Items from a dataset:
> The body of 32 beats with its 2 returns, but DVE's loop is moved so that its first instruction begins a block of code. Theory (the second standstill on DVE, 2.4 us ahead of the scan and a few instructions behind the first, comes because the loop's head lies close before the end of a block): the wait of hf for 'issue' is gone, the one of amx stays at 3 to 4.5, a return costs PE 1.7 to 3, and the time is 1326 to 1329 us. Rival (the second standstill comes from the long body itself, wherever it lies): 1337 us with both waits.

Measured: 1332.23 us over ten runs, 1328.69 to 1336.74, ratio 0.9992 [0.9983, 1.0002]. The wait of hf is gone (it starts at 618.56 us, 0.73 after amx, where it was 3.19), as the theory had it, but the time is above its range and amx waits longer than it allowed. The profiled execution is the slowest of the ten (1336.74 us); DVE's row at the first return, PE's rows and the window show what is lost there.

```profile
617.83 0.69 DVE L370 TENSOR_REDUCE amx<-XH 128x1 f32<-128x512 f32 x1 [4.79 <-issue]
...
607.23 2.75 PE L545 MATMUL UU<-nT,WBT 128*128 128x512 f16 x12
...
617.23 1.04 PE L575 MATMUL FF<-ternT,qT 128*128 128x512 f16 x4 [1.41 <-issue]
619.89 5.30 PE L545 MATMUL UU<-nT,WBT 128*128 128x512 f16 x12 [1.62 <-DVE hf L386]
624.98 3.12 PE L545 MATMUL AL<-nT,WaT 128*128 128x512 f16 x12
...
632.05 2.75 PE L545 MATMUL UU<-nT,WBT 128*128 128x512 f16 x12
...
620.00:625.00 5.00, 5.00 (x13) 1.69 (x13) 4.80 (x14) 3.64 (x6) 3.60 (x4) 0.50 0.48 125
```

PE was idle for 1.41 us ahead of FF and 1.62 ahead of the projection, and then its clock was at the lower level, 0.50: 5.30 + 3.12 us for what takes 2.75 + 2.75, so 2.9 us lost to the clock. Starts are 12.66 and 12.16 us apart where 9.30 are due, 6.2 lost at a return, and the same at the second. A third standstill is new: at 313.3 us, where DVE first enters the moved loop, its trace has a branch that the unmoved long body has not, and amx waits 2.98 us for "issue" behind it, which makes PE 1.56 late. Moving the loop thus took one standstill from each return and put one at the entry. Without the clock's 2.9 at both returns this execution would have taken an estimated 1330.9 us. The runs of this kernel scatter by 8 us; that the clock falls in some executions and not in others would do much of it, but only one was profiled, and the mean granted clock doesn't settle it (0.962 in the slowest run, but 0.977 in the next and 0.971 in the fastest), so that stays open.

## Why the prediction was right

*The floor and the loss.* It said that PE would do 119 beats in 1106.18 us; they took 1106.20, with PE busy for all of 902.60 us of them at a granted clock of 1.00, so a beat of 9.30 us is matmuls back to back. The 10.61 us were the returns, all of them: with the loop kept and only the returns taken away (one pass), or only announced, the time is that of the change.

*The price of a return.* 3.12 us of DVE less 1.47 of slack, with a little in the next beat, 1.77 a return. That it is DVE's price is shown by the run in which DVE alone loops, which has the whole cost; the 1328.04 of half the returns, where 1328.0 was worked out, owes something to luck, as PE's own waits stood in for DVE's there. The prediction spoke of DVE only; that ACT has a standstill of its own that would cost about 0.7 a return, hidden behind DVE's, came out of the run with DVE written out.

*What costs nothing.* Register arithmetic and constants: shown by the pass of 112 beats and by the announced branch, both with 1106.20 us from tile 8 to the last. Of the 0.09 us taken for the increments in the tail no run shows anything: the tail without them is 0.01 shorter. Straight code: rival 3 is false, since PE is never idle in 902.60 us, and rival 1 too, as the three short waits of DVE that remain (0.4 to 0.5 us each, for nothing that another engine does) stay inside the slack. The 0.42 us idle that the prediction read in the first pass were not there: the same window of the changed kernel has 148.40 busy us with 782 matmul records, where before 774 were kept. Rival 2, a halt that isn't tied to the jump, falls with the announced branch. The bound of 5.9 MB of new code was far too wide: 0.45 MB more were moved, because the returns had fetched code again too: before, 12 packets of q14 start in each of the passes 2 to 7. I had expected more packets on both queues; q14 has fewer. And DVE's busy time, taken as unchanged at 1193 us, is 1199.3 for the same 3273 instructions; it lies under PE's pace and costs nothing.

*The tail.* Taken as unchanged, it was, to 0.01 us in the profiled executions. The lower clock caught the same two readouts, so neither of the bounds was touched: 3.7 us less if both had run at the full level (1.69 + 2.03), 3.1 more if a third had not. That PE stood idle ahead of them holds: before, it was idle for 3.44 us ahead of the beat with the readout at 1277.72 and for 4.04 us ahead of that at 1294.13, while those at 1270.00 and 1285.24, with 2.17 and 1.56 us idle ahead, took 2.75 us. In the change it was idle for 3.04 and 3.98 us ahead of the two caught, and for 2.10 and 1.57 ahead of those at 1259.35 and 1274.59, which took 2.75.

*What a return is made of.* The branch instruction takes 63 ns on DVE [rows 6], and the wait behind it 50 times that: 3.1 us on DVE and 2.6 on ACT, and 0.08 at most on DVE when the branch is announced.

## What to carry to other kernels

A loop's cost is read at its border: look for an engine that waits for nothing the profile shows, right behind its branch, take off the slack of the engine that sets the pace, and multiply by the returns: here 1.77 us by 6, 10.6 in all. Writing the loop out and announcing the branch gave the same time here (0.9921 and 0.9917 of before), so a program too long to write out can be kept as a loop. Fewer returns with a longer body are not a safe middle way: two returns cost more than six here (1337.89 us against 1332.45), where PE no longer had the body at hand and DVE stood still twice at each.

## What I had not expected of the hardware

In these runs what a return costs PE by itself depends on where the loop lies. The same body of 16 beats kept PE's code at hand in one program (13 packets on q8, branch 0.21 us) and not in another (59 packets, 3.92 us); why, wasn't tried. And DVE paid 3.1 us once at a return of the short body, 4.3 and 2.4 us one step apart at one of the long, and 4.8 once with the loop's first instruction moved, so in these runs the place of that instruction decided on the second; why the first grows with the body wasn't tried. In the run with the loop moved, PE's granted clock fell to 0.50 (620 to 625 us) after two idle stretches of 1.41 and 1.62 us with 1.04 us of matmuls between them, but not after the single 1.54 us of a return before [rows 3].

▸ PROBLEM STATEMENT
Write out every record verbatim.

▸ WRITTEN REPLY
> The body of 32 beats with its 2 returns, but DVE's loop is moved so that its first instruction begins a block of code. Theory (the second standstill on DVE, 2.4 us ahead of the scan and a few instructions behind the first, comes because the loop's head lies close before the end of a block): the wait of hf for 'issue' is gone, the one of amx stays at 3 to 4.5, a return costs PE 1.7 to 3, and the time is 1326 to 1329 us. Rival (the second standstill comes from the long body itself, wherever it lies): 1337 us with both waits.

Measured: 1332.23 us over ten runs, 1328.69 to 1336.74, ratio 0.9992 [0.9983, 1.0002]. The wait of hf is gone (it starts at 618.56 us, 0.73 after amx, where it was 3.19), as the theory had it, but the time is above its range and amx waits longer than it allowed. The profiled execution is the slowest of the ten (1336.74 us); DVE's row at the first return, PE's rows and the window show what is lost there.

```profile
617.83 0.69 DVE L370 TENSOR_REDUCE amx<-XH 128x1 f32<-128x512 f32 x1 [4.79 <-issue]
...
607.23 2.75 PE L545 MATMUL UU<-nT,WBT 128*128 128x512 f16 x12
...
617.23 1.04 PE L575 MATMUL FF<-ternT,qT 128*128 128x512 f16 x4 [1.41 <-issue]
619.89 5.30 PE L545 MATMUL UU<-nT,WBT 128*128 128x512 f16 x12 [1.62 <-DVE hf L386]
624.98 3.12 PE L545 MATMUL AL<-nT,WaT 128*128 128x512 f16 x12
...
632.05 2.75 PE L545 MATMUL UU<-nT,WBT 128*128 128x512 f16 x12
...
620.00:625.00 5.00, 5.00 (x13) 1.69 (x13) 4.80 (x14) 3.64 (x6) 3.60 (x4) 0.50 0.48 125
```

PE was idle for 1.41 us ahead of FF and 1.62 ahead of the projection, and then its clock was at the lower level, 0.50: 5.30 + 3.12 us for what takes 2.75 + 2.75, so 2.9 us lost to the clock. Starts are 12.66 and 12.16 us apart where 9.30 are due, 6.2 lost at a return, and the same at the second. A third standstill is new: at 313.3 us, where DVE first enters the moved loop, its trace has a branch that the unmoved long body has not, and amx waits 2.98 us for "issue" behind it, which makes PE 1.56 late. Moving the loop thus took one standstill from each return and put one at the entry. Without the clock's 2.9 at both returns this execution would have taken an estimated 1330.9 us. The runs of this kernel scatter by 8 us; that the clock falls in some executions and not in others would do much of it, but only one was profiled, and the mean granted clock doesn't settle it (0.962 in the slowest run, but 0.977 in the next and 0.971 in the fastest), so that stays open.

## Why the prediction was right

*The floor and the loss.* It said that PE would do 119 beats in 1106.18 us; they took 1106.20, with PE busy for all of 902.60 us of them at a granted clock of 1.00, so a beat of 9.30 us is matmuls back to back. The 10.61 us were the returns, all of them: with the loop kept and only the returns taken away (one pass), or only announced, the time is that of the change.

*The price of a return.* 3.12 us of DVE less 1.47 of slack, with a little in the next beat, 1.77 a return. That it is DVE's price is shown by the run in which DVE alone loops, which has the whole cost; the 1328.04 of half the returns, where 1328.0 was worked out, owes something to luck, as PE's own waits stood in for DVE's there. The prediction spoke of DVE only; that ACT has a standstill of its own that would cost about 0.7 a return, hidden behind DVE's, came out of the run with DVE written out.

*What costs nothing.* Register arithmetic and constants: shown by the pass of 112 beats and by the announced branch, both with 1106.20 us from tile 8 to the last. Of the 0.09 us taken for the increments in the tail no run shows anything: the tail without them is 0.01 shorter. Straight code: rival 3 is false, since PE is never idle in 902.60 us, and rival 1 too, as the three short waits of DVE that remain (0.4 to 0.5 us each, for nothing that another engine does) stay inside the slack. The 0.42 us idle that the prediction read in the first pass were not there: the same window of the changed kernel has 148.40 busy us with 782 matmul records, where before 774 were kept. Rival 2, a halt that isn't tied to the jump, falls with the announced branch. The bound of 5.9 MB of new code was far too wide: 0.45 MB more were moved, because the returns had fetched code again too: before, 12 packets of q14 start in each of the passes 2 to 7. I had expected more packets on both queues; q14 has fewer. And DVE's busy time, taken as unchanged at 1193 us, is 1199.3 for the same 3273 instructions; it lies under PE's pace and costs nothing.

*The tail.* Taken as unchanged, it was, to 0.01 us in the profiled executions. The lower clock caught the same two readouts, so neither of the bounds was touched: 3.7 us less if both had run at the full level (1.69 + 2.03), 3.1 more if a third had not. That PE stood idle ahead of them holds: before, it was idle for 3.44 us ahead of the beat with the readout at 1277.72 and for 4.04 us ahead of that at 1294.13, while those at 1270.00 and 1285.24, with 2.17 and 1.56 us idle ahead, took 2.75 us. In the change it was idle for 3.04 and 3.98 us ahead of the two caught, and for 2.10 and 1.57 ahead of those at 1259.35 and 1274.59, which took 2.75.

*What a return is made of.* The branch instruction takes 63 ns on DVE [rows 6], and the wait behind it 50 times that: 3.1 us on DVE and 2.6 on ACT, and 0.08 at most on DVE when the branch is announced.

## What to carry to other kernels

A loop's cost is read at its border: look for an engine that waits for nothing the profile shows, right behind its branch, take off the slack of the engine that sets the pace, and multiply by the returns: here 1.77 us by 6, 10.6 in all. Writing the loop out and announcing the branch gave the same time here (0.9921 and 0.9917 of before), so a program too long to write out can be kept as a loop. Fewer returns with a longer body are not a safe middle way: two returns cost more than six here (1337.89 us against 1332.45), where PE no longer had the body at hand and DVE stood still twice at each.

## What I had not expected of the hardware

In these runs what a return costs PE by itself depends on where the loop lies. The same body of 16 beats kept PE's code at hand in one program (13 packets on q8, branch 0.21 us) and not in another (59 packets, 3.92 us); why, wasn't tried. And DVE paid 3.1 us once at a return of the short body, 4.3 and 2.4 us one step apart at one of the long, and 4.8 once with the loop's first instruction moved, so in these runs the place of that instruction decided on the second; why the first grows with the body wasn't tried. In the run with the loop moved, PE's granted clock fell to 0.50 (620 to 625 us) after two idle stretches of 1.41 and 1.62 us with 1.04 us of matmuls between them, but not after the single 1.54 us of a return before [rows 3].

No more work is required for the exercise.